'1917': Los horrores de la guerra

'1917': Los horrores de la guerra

5 Butacas de 5

No deja de ser llamativa la sequía de películas bélicas en la época que atravesamos. Al igual que el western o el musical, se ha convertido en un género desterrado. Pero cuando aparecen, llegan con fuerza -desde El libro negro (2006) hasta Dunkerque (2017)-. Ahora es el turno de Sam Mendes, director que adquirió un prestigio absoluto con su debut American Beauty y que posteriormente mantuvo una trayectoria muy interesante con Revolutionary Road, Camino a la perdición y Skyfall.

Su última película, 1917, transporta al espectador a la Primera Guerra Mundial para seguir a dos soldados, Blake y Schofield, en una misión casi imposible: la entrega de un mensaje de vital importancia que evitará un ataque mortífero contra sus hombres. ¿El problema? Que tendrán que atravesar territorio enemigo y, además, se trata de una carrera contrarreloj.
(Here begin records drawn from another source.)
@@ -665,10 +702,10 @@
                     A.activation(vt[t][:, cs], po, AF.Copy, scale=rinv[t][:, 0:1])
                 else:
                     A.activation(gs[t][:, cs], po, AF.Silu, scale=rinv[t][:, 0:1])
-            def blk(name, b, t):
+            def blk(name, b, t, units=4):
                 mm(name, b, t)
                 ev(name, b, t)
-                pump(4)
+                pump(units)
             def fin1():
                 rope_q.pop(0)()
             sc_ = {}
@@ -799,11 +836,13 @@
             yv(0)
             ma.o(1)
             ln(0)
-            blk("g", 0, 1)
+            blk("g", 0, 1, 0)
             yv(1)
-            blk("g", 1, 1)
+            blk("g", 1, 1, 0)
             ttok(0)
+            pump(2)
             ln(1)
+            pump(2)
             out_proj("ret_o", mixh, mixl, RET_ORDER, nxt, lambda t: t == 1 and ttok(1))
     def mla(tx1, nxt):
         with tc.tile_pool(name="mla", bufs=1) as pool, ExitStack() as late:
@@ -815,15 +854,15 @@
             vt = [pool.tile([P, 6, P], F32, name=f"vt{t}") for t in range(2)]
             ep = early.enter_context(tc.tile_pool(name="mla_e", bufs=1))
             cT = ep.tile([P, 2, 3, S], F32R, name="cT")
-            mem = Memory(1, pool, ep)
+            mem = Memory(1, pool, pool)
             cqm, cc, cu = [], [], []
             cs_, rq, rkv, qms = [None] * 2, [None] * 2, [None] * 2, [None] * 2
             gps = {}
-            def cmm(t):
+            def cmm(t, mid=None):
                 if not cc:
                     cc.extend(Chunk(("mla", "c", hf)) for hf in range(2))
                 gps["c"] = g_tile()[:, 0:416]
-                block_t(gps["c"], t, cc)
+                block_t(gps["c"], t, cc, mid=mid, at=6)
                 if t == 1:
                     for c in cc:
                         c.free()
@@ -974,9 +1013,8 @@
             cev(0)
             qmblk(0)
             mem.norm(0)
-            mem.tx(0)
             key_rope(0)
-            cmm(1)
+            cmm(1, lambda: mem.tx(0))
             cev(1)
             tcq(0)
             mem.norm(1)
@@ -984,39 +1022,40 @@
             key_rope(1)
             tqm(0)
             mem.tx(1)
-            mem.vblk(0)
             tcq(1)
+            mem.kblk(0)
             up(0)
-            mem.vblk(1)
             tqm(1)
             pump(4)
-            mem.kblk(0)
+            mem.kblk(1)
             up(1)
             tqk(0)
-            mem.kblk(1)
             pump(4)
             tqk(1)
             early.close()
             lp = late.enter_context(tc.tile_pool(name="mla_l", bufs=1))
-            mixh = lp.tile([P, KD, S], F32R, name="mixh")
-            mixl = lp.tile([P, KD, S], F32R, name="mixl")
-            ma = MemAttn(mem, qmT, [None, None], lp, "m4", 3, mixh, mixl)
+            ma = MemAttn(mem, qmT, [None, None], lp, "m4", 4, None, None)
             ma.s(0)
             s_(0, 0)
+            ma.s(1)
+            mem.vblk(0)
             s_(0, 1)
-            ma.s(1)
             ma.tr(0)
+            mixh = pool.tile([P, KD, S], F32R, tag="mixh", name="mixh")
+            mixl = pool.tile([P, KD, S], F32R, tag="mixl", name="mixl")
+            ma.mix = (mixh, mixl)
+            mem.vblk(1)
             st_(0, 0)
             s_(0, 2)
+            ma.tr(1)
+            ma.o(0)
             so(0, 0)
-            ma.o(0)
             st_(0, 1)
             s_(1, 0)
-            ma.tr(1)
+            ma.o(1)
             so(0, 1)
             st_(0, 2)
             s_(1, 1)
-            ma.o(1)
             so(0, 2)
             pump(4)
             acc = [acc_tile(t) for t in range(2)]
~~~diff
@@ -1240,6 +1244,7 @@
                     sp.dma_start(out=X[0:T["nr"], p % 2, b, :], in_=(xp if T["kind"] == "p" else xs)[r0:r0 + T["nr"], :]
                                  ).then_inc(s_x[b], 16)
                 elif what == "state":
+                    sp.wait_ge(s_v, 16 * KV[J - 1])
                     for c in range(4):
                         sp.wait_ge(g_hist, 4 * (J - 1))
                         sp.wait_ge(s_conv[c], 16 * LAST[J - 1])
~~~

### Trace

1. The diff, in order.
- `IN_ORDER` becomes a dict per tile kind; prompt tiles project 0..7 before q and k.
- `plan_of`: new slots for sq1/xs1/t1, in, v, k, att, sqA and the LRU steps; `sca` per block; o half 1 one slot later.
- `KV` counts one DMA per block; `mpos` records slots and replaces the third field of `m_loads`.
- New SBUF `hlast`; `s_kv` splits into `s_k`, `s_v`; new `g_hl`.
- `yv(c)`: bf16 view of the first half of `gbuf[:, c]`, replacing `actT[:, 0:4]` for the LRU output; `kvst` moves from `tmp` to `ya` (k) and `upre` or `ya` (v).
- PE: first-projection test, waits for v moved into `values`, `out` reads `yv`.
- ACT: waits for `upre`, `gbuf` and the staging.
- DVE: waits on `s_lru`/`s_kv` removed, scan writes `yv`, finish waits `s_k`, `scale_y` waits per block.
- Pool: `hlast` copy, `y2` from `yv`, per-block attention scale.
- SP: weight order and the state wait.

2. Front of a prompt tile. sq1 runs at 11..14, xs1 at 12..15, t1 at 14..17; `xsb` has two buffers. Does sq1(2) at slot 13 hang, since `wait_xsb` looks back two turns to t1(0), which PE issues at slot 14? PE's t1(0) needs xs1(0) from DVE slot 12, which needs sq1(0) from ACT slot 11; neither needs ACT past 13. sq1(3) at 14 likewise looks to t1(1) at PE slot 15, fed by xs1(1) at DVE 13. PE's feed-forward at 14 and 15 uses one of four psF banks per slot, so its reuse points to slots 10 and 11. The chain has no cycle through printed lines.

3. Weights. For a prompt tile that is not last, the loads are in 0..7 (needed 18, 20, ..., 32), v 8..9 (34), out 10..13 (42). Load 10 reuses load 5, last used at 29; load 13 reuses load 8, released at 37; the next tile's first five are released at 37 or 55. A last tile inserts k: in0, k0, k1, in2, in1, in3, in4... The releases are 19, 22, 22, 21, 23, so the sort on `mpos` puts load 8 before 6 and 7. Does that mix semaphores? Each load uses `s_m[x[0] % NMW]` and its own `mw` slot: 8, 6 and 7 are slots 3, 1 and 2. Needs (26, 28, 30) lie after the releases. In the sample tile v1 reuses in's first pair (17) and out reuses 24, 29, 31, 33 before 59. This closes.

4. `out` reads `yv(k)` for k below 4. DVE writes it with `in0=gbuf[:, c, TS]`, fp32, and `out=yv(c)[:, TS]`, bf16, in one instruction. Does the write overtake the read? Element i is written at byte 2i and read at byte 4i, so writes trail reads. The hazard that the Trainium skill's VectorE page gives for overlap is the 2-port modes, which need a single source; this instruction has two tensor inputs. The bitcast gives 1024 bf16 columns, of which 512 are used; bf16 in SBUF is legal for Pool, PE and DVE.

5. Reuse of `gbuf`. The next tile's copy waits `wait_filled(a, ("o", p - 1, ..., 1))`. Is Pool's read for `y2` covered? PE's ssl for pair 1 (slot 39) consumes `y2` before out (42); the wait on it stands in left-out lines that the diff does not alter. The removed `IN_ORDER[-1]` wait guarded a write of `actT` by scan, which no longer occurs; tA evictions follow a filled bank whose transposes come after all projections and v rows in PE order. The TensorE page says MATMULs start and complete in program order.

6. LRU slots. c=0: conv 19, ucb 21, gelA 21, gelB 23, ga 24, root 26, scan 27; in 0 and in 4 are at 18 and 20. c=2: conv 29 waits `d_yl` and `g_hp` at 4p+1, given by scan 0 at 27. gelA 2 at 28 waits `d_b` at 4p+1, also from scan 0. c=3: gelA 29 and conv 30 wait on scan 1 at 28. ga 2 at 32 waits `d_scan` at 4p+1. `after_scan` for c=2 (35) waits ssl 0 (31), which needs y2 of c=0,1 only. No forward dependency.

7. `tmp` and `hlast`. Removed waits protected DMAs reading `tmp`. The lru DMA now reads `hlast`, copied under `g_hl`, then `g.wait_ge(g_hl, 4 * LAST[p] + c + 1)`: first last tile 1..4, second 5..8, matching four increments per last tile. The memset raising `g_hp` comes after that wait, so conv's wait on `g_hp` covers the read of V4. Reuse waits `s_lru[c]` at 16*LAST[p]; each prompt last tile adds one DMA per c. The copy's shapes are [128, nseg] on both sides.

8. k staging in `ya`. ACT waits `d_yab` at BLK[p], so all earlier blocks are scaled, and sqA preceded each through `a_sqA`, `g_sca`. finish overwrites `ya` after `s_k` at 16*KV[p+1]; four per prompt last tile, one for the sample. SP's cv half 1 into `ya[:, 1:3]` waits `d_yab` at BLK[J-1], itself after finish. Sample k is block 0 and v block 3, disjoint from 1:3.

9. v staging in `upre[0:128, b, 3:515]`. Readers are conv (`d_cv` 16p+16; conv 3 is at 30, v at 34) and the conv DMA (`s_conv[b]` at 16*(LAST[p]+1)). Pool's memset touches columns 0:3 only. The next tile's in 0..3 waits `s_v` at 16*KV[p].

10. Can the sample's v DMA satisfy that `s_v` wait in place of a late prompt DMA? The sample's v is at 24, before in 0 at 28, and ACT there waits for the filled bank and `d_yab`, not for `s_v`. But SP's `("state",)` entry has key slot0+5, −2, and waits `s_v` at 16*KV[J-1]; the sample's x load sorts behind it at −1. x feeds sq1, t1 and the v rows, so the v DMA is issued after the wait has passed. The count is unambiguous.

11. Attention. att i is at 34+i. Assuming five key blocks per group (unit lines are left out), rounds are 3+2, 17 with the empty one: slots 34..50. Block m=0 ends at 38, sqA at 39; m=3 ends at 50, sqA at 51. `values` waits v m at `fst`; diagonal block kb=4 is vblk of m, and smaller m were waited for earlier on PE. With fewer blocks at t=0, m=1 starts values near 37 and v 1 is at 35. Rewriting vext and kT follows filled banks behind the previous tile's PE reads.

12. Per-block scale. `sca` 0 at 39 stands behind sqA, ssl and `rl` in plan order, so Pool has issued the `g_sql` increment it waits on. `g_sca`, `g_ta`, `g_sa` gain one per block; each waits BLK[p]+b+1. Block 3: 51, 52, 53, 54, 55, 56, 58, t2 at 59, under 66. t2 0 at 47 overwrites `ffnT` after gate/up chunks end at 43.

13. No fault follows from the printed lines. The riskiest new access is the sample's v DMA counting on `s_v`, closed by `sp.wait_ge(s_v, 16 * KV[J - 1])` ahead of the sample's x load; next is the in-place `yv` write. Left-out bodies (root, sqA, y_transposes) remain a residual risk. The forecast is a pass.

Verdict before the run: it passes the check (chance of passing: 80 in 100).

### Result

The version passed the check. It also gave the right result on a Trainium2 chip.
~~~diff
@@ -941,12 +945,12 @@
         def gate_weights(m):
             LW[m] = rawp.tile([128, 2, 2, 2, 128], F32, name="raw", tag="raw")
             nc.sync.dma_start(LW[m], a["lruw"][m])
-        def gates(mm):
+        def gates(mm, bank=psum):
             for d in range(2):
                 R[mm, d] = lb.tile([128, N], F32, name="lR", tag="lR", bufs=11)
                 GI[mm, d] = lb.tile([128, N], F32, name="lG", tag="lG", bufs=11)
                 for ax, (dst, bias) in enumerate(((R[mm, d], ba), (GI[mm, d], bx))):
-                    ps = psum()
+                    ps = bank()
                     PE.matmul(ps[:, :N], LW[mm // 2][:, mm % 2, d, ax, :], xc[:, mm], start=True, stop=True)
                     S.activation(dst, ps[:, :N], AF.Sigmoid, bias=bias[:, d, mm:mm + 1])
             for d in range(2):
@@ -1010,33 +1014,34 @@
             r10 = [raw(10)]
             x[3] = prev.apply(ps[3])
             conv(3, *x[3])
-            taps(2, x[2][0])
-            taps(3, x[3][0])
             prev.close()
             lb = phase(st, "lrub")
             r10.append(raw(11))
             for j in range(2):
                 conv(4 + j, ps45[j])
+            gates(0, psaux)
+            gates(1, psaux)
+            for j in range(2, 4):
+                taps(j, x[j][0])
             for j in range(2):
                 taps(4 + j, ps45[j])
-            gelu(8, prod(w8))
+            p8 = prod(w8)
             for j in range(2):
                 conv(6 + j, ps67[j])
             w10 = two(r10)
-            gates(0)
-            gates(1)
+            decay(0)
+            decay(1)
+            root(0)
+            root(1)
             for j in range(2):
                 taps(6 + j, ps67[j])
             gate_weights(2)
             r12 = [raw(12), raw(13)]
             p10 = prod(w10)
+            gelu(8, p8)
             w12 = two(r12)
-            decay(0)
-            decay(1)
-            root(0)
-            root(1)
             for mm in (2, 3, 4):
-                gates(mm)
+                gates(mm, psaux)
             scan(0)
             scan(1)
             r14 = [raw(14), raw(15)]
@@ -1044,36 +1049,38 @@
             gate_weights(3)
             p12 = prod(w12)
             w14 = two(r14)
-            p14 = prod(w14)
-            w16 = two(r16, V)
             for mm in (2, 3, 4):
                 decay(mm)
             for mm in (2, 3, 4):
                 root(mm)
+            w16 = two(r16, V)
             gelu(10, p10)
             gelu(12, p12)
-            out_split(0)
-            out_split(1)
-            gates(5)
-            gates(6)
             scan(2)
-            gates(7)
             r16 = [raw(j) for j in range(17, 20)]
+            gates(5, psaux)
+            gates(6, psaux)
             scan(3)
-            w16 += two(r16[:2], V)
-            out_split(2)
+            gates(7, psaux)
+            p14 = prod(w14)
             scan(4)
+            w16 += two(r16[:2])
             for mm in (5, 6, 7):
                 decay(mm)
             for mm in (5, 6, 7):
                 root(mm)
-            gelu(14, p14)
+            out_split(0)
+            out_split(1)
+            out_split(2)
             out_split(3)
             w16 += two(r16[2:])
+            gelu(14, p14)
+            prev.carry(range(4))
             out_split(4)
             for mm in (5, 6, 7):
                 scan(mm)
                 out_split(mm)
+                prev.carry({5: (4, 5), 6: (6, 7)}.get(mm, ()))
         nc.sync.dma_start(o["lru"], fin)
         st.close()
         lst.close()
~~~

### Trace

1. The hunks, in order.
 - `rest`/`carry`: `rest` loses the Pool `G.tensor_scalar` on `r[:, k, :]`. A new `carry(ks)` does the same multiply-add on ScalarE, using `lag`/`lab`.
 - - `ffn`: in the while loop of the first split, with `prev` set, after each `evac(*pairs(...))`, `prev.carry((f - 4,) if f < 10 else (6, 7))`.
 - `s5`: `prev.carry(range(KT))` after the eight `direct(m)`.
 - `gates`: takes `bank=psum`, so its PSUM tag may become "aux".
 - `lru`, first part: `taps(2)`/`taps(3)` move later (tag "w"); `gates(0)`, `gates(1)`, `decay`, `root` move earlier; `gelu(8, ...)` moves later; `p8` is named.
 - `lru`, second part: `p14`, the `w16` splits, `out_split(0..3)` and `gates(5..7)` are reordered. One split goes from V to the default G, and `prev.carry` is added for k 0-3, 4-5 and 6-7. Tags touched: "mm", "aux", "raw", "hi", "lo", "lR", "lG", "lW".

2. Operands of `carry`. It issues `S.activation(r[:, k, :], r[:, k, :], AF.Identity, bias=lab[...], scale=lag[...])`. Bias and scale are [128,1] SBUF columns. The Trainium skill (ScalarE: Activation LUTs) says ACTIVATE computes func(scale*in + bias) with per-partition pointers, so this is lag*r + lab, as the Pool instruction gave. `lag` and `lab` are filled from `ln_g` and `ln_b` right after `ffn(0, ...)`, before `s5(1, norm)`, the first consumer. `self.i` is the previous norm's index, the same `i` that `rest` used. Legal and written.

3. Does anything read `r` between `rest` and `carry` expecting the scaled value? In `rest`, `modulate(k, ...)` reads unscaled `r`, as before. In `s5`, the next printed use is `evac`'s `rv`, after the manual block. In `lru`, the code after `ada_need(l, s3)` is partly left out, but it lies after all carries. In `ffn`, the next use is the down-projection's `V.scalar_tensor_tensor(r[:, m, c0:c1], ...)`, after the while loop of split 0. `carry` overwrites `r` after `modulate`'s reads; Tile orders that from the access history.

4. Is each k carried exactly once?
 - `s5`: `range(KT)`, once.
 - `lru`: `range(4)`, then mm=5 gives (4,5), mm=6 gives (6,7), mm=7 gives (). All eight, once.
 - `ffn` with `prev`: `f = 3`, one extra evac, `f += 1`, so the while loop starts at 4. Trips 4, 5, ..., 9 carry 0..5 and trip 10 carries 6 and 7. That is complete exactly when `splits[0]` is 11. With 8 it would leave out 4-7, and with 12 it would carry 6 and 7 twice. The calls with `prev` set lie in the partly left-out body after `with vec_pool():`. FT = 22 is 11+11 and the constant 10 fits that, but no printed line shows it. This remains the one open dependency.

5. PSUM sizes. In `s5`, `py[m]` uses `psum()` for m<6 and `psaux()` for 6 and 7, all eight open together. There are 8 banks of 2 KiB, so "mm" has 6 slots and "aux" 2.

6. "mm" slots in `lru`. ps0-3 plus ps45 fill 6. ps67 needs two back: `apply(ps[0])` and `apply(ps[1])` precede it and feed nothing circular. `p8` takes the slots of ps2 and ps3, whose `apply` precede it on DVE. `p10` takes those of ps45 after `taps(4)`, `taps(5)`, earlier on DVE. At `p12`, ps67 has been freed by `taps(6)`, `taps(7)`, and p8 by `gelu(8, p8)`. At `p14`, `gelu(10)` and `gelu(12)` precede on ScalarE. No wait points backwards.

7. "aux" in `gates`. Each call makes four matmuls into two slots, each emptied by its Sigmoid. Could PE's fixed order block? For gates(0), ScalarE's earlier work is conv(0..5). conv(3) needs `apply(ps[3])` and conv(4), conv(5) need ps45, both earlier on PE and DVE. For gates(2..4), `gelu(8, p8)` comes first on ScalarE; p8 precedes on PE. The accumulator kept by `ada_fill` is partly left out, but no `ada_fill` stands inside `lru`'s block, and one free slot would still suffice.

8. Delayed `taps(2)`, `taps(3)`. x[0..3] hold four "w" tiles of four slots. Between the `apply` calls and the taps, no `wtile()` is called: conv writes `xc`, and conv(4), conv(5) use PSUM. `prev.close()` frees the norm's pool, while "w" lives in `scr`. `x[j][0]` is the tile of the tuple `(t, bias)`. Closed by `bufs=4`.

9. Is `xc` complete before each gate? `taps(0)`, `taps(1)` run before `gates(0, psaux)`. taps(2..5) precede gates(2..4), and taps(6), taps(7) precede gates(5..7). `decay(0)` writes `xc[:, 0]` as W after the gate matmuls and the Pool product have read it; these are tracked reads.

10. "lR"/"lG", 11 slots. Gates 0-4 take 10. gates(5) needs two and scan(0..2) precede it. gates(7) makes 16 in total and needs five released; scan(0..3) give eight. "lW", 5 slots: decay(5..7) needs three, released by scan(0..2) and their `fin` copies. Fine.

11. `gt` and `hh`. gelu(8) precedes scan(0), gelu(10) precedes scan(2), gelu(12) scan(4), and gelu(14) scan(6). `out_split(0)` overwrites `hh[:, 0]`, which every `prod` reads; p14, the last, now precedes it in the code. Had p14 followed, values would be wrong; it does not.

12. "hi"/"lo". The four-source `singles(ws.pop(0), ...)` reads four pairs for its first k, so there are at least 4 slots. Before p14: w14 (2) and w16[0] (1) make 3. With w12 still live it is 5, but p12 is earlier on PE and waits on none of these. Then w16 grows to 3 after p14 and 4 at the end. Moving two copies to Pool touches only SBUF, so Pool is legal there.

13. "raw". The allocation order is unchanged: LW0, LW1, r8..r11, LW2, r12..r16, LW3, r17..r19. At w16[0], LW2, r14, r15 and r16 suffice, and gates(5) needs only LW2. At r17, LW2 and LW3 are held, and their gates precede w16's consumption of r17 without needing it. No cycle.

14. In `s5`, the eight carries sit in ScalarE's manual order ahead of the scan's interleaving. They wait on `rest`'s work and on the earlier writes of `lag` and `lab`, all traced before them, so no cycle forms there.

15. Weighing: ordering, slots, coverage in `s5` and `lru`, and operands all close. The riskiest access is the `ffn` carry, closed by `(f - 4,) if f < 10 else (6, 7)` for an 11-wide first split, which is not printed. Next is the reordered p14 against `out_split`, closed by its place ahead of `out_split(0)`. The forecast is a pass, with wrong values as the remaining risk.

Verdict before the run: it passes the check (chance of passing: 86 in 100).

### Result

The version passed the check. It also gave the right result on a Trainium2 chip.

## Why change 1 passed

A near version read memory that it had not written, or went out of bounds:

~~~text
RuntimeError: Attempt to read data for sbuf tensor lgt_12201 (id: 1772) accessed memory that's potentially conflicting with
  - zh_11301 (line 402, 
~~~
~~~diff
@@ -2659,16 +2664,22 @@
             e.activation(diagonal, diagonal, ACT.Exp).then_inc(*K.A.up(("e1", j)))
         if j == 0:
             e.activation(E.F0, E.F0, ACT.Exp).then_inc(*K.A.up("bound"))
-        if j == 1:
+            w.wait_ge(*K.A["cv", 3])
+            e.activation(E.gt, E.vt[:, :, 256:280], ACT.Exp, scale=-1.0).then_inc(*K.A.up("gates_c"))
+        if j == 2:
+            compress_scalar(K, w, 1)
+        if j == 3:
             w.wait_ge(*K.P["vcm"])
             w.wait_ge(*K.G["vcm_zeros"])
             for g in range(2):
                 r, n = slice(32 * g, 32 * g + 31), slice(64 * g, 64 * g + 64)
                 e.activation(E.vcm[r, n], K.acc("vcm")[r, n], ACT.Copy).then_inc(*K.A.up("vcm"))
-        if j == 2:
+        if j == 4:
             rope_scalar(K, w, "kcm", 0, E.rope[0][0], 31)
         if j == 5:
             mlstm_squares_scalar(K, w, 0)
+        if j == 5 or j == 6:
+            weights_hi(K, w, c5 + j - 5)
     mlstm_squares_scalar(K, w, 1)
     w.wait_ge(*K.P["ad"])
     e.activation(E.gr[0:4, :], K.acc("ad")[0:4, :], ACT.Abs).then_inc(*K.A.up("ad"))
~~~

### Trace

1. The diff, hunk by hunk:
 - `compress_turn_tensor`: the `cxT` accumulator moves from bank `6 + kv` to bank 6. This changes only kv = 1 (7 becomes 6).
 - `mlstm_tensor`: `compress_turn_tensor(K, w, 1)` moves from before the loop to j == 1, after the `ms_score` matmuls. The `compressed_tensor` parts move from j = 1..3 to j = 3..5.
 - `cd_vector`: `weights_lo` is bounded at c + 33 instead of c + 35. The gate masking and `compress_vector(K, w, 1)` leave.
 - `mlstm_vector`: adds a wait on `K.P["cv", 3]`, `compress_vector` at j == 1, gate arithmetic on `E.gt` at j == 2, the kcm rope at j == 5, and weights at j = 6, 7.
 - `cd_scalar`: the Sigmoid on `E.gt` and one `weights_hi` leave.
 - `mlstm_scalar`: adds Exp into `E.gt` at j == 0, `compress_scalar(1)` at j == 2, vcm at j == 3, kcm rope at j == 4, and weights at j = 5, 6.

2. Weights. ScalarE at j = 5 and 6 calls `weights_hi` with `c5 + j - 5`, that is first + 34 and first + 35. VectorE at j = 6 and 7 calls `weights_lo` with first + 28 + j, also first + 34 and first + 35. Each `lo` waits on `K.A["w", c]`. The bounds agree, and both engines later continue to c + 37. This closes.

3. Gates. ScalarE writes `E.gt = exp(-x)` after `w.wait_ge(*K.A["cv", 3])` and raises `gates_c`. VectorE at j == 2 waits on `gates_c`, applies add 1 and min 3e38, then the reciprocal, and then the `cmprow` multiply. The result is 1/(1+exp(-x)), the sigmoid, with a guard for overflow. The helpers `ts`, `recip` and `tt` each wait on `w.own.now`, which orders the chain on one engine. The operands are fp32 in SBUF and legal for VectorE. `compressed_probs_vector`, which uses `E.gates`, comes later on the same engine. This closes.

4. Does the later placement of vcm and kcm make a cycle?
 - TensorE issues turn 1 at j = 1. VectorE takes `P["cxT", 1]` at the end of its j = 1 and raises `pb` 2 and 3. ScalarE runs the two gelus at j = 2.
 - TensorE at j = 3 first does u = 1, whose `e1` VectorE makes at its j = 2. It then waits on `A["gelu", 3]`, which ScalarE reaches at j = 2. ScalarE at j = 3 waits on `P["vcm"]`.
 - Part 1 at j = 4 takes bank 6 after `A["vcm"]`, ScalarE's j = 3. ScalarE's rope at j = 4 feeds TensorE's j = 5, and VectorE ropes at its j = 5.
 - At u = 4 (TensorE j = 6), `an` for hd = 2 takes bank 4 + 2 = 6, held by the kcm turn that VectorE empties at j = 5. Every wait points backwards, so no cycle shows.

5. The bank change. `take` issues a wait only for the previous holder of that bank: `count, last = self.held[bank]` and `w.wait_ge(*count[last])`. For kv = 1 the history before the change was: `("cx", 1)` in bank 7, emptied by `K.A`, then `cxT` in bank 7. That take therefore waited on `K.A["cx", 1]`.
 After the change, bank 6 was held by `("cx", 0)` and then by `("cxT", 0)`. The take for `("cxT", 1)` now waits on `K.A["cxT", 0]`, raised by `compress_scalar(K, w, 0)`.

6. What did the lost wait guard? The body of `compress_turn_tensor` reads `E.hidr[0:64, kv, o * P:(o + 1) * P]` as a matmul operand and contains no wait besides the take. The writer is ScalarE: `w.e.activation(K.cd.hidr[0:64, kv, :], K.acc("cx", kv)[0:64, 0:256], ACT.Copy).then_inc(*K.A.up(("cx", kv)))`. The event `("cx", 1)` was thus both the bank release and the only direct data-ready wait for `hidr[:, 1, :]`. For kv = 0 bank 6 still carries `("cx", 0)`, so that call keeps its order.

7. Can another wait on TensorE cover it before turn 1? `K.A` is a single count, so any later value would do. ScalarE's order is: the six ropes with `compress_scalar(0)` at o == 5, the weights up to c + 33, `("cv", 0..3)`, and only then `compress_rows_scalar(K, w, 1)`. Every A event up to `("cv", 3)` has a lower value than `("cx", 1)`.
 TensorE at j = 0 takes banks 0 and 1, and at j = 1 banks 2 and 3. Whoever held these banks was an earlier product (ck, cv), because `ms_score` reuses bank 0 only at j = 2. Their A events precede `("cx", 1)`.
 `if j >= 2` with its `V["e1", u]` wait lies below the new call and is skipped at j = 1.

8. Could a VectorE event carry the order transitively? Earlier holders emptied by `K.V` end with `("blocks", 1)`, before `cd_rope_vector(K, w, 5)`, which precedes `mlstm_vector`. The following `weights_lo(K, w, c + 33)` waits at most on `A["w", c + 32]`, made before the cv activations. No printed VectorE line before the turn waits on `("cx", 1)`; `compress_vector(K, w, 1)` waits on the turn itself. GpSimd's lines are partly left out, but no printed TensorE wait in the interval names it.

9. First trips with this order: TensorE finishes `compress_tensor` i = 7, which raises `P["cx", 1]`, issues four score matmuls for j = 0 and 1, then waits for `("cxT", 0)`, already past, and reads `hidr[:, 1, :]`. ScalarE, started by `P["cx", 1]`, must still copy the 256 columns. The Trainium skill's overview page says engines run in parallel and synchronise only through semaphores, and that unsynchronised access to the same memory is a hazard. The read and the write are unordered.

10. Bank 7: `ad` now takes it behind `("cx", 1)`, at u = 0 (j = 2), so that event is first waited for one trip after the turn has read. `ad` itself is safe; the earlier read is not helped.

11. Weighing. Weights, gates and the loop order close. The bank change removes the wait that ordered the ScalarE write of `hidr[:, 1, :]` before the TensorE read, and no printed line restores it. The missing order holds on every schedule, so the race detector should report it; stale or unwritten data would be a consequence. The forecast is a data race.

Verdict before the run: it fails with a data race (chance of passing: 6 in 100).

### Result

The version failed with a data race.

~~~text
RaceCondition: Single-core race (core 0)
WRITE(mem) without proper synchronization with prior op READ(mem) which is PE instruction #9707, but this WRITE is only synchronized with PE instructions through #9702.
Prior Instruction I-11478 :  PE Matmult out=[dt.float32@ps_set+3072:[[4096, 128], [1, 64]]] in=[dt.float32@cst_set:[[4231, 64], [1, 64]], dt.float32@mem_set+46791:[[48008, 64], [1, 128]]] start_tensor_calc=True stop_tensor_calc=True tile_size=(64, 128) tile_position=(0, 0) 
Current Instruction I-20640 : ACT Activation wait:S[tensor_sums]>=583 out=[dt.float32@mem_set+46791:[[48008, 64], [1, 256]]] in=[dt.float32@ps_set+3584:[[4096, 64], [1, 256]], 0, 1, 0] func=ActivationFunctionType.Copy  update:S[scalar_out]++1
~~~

Lo primero y más llamativo de la cinta es su formato. Rodada en un único plano secuencia que recuerda a El arca rusa, Mendes maneja la cámara de forma soberbia y, pese a estar falseado, no se deja intuir donde están los cortes. Exceptuando uno, este servidor no pudo identificarlo, pero si pensar en Alfred Hitchcock y La soga, referente en el juego del falseo de una única secuencia. Pese al alarde estético que podría suponer, es realmente interesante lo intimista que es la película. El director ha usado el plano secuencia para la inmersión del espectador y además ha sabido jugar con él. Una vez que está dentro, ¿por qué sacarlo con escenas de batallas espectaculares? No, 1917 no sigue ese camino. Su ruta es otra: la de la tensión y la asfixia.

A través del seguimiento de dos soldados a lo largo de la tierra de nadie con el objetivo de informar al coronel de que los alemanes les están tendiendo una trampa 1917 juega con la tensión de forma soberbia. Deja al espectador sin aliento a lo largo de casi todo su metraje porque en todo momento puede suceder cualquier cosa y, tal y como permanecen los protagonistas, el espectador está siempre alerta. Cualquier disparo puede acabar con ellos, cualquier mina. En este viaje por la supervivencia hasta las ratas dan miedo. Todos los horrores de la guerra calan en los espectadores: desde los soldados rotos y cansados a los cadáveres entre las trincheras.

Y es que uno de los pilares fundamentales de la cinta es el terror. No el que conocemos como sustos, ni el más rompedor que nos está llegando. Es el terror de ver todas esas imágenes aparentemente inconcebibles y pensar que, no sólo ocurrió, sino que además se repitió. Una de las pruebas de que las personas no aprenden. Relacionado con esto, la conjunción de vida y muerte están presentes a lo largo de toda la cinta representado a través de símbolos: los cerezos rotos, los cementerios, la leche, los niños… Aunque ahora mismo esto no parezca tener mucho sentido, cuando tengas la oportunidad de ver la película, querido lector, sabrás a lo que me refiero.

Podría parecer imposible, pero todo el juego de épica adrenalínica además encuentra momentos para desarrollar el drama humano de forma espectacular. En pocos minutos se empatiza con los protagonistas, pero la película va todavía más allá, logrando momentos de absoluta belleza. Y todo esto se acentúa gracias a una excelente banda sonora de Thomas Newman y una fotografía prodigiosa de Roger Deakins que, además de a La chaqueta metálica, por momentos recuerda a los claroscuros de los pintores barrocos. 

La conclusión es simple: experimentad 1917. A ser posible en una sala con pantalla gigante y buen sistema de sonido. Merece muchísimo la pena vivir la película en las mejores condiciones posibles para lograr una inmersión absoluta. Es un auténtico prodigio que, además de incluir claros tributos a auténticas obras maestras como Senderos de Gloria, logra diferenciarse por méritos propios y, al final, escribir un nuevo capítulo en la historia del cine bélico.